* **TASK GOAL**: Go through the records, and copy each line in which the string "PEld" is present.

(Beginning of GIVEN RECORDS)

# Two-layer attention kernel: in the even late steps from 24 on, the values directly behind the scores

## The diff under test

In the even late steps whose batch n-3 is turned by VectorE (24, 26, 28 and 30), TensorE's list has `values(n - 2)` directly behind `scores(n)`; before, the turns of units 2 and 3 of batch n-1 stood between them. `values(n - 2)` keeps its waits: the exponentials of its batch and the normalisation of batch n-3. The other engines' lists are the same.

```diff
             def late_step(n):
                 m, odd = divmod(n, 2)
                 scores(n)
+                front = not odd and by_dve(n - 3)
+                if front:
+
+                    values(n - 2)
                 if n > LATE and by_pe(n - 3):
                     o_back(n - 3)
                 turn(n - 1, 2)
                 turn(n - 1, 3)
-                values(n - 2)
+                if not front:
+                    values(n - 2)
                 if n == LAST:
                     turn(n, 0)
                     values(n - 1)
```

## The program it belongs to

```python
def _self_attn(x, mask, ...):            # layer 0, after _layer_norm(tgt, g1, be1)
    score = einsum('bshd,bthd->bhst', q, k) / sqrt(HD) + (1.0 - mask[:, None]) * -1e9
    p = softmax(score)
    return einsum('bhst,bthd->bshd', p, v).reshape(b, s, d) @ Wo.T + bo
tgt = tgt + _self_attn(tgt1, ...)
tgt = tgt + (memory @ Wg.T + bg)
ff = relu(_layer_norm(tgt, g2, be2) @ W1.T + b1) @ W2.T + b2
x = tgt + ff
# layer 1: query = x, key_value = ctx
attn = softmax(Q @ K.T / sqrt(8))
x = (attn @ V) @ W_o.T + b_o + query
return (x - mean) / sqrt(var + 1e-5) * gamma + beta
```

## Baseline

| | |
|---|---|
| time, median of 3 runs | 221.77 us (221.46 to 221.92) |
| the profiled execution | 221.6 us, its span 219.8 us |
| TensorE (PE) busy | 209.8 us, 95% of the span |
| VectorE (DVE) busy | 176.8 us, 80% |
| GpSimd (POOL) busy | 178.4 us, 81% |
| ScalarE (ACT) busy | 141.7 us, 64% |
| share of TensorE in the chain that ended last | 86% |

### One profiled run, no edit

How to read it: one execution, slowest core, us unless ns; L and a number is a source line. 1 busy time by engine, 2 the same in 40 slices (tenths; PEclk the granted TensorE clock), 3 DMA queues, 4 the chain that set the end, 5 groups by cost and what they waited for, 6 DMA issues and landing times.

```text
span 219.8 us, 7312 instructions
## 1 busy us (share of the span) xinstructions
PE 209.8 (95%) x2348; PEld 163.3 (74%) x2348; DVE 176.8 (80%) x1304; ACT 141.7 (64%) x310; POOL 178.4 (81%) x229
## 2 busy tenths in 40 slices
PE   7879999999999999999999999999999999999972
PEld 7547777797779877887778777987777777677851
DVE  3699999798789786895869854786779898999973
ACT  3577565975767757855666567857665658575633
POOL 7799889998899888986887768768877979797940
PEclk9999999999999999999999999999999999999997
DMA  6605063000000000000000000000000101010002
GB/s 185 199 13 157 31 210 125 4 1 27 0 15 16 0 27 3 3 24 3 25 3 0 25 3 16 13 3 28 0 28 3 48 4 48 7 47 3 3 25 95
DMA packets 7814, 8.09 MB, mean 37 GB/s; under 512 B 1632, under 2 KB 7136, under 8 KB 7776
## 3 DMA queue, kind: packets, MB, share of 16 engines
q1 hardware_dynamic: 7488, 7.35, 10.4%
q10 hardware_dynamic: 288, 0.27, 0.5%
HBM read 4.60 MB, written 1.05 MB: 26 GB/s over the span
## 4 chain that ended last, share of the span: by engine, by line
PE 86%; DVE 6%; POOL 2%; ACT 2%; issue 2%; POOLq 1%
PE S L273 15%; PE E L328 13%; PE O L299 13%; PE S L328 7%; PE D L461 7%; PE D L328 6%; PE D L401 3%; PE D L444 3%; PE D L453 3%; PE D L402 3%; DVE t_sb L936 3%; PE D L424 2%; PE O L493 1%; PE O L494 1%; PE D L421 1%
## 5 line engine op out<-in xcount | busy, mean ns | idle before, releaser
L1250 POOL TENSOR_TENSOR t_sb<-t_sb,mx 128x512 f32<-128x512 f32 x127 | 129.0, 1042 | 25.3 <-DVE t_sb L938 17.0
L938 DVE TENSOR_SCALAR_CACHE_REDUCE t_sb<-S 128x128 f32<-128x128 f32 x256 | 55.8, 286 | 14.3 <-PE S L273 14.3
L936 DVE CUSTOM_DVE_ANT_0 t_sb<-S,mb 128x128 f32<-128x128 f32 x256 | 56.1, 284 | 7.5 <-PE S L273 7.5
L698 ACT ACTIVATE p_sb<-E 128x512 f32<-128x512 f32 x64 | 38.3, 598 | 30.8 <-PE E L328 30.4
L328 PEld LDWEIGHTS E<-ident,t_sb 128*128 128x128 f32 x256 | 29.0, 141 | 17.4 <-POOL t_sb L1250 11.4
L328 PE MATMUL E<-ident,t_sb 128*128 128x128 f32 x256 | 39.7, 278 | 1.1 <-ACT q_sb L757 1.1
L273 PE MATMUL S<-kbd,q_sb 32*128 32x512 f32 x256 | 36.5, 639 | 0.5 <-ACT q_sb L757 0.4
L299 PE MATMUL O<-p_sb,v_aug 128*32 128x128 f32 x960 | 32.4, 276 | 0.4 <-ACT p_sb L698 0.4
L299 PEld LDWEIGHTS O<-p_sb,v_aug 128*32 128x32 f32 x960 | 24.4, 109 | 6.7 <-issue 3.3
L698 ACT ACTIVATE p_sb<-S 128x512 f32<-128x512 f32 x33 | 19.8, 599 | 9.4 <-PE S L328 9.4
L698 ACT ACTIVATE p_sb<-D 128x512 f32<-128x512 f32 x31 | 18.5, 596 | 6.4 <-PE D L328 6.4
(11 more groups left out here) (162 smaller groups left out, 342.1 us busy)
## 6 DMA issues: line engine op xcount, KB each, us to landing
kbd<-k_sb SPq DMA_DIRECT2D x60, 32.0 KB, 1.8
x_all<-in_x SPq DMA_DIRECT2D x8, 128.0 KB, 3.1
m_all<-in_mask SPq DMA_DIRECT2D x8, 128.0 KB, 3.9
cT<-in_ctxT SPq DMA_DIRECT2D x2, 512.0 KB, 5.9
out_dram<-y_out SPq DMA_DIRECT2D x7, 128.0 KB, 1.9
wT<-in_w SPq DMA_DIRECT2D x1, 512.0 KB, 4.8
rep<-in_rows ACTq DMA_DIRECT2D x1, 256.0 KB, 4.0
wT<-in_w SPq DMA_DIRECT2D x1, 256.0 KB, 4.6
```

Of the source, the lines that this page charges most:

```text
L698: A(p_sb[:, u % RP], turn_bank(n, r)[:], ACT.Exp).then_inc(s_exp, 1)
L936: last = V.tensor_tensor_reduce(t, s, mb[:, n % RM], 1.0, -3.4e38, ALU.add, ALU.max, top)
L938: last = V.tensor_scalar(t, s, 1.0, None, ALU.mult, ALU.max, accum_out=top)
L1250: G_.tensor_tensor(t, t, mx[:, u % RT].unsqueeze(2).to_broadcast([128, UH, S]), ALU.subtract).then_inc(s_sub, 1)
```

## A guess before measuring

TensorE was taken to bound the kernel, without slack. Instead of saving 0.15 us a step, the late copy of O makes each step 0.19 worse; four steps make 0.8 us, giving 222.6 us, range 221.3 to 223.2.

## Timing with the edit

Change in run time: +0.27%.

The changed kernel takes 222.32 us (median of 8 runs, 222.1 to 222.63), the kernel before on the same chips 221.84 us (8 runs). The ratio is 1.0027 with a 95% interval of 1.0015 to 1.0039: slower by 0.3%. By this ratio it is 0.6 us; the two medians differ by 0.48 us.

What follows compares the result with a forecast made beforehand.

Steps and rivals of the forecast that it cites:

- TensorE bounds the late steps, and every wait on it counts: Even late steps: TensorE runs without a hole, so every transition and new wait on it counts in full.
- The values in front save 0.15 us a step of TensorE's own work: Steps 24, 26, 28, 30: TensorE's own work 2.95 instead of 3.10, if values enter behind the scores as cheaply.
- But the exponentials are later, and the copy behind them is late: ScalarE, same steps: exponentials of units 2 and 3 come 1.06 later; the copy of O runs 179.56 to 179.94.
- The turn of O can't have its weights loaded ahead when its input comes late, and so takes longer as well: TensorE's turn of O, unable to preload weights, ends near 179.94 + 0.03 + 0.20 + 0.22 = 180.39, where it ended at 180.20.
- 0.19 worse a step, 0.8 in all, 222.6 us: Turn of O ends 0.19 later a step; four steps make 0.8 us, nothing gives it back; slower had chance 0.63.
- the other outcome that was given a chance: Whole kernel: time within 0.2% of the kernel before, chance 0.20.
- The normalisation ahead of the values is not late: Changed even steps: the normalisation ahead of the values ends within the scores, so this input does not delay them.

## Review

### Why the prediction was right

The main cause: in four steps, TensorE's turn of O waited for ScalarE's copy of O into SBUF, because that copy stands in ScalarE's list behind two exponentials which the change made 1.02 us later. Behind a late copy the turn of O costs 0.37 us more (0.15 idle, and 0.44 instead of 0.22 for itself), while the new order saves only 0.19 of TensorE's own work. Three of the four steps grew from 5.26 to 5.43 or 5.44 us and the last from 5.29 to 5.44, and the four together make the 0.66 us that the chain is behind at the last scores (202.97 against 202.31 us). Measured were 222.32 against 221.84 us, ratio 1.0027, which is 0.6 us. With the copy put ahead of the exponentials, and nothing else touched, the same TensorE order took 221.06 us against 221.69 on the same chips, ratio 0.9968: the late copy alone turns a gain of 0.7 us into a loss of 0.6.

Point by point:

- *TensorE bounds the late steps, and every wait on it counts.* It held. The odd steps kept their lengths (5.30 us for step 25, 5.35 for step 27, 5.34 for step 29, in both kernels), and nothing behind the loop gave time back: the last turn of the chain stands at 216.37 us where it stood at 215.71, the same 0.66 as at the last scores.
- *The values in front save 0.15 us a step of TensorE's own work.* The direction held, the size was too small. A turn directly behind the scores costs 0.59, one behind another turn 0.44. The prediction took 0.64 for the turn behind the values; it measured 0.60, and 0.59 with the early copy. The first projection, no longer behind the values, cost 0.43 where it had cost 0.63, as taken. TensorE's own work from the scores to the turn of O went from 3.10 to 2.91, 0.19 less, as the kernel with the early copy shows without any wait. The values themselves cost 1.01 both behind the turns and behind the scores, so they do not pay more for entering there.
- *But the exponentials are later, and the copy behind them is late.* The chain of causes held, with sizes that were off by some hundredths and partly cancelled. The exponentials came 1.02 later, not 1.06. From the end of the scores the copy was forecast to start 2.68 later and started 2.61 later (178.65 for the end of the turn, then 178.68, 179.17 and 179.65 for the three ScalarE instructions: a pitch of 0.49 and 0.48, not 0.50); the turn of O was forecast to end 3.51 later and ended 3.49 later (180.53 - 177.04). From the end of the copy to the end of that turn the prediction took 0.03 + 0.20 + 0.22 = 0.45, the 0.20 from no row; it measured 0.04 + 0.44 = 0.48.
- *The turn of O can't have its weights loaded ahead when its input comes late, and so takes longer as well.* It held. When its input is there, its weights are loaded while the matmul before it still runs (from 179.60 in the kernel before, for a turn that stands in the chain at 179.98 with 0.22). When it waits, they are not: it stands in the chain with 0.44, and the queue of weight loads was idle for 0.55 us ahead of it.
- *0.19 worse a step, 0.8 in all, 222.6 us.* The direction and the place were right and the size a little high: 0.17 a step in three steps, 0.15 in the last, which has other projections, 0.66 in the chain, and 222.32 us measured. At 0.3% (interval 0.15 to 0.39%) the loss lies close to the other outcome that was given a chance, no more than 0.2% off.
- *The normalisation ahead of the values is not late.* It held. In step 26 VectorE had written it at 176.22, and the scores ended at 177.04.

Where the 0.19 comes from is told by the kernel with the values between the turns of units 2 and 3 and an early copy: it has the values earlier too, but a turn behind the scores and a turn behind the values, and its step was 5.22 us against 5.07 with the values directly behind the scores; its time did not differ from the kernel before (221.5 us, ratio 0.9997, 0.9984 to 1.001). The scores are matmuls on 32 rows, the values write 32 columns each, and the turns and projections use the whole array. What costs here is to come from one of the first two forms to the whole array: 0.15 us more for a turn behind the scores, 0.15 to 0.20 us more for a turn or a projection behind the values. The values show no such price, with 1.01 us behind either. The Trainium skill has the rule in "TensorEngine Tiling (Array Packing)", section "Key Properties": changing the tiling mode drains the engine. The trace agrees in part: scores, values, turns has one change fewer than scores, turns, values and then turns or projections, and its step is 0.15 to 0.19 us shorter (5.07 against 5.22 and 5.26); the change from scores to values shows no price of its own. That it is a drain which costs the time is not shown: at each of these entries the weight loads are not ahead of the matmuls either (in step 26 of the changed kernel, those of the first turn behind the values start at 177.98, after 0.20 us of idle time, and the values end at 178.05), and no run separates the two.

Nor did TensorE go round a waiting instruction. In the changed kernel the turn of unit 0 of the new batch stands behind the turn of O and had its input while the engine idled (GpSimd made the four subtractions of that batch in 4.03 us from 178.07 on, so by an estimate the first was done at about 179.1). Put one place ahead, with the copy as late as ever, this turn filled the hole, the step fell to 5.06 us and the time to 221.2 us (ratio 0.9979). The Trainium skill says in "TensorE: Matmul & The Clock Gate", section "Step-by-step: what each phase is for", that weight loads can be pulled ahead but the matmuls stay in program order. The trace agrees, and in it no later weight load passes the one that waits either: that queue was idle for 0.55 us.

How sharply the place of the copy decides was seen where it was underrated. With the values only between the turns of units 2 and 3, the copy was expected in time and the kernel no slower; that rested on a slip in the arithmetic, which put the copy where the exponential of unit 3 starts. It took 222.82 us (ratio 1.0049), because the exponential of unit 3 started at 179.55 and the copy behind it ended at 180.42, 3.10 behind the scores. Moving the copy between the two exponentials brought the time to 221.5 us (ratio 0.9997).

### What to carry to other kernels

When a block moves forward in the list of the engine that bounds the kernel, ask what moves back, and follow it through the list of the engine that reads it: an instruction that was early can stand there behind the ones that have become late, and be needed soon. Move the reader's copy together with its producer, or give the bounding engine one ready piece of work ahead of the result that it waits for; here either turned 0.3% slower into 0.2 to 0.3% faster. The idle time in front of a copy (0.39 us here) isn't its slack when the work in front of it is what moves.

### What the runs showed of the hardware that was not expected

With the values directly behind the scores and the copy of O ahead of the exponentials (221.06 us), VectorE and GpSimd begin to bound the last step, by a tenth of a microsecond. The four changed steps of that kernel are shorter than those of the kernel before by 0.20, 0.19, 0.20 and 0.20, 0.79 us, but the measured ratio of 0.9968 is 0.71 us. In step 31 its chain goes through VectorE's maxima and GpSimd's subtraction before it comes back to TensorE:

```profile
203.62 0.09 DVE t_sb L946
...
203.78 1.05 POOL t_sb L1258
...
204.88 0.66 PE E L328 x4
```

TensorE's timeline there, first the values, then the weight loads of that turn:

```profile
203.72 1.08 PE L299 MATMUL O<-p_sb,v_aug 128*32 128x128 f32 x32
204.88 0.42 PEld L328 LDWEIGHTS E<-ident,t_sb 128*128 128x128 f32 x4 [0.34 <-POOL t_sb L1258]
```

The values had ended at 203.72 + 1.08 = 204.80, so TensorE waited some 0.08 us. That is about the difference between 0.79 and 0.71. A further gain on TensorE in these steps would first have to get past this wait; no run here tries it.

(End of GIVEN RECORDS)

* **COMPLETED EXERCISE**:
PE 209.8 (95%) x2348; PEld 163.3 (74%) x2348; DVE 176.8 (80%) x1304; ACT 141.7 (64%) x310; POOL 178.4 (81%) x229
PEld 7547777797779877887778777987777777677851
L328 PEld LDWEIGHTS E<-ident,t_sb 128*128 128x128 f32 x256 | 29.0, 141 | 17.4 <-POOL t_sb L1250 11.4
L299 PEld LDWEIGHTS O<-p_sb,v_aug 128*32 128x32 f32 x960 | 24.4, 109 | 6.7 <-issue 3.3
204.88 0.42 PEld L328 LDWEIGHTS E<-ident,t_sb 128*128 128x128 f32 x4 [0.34 <-POOL t_sb L1258]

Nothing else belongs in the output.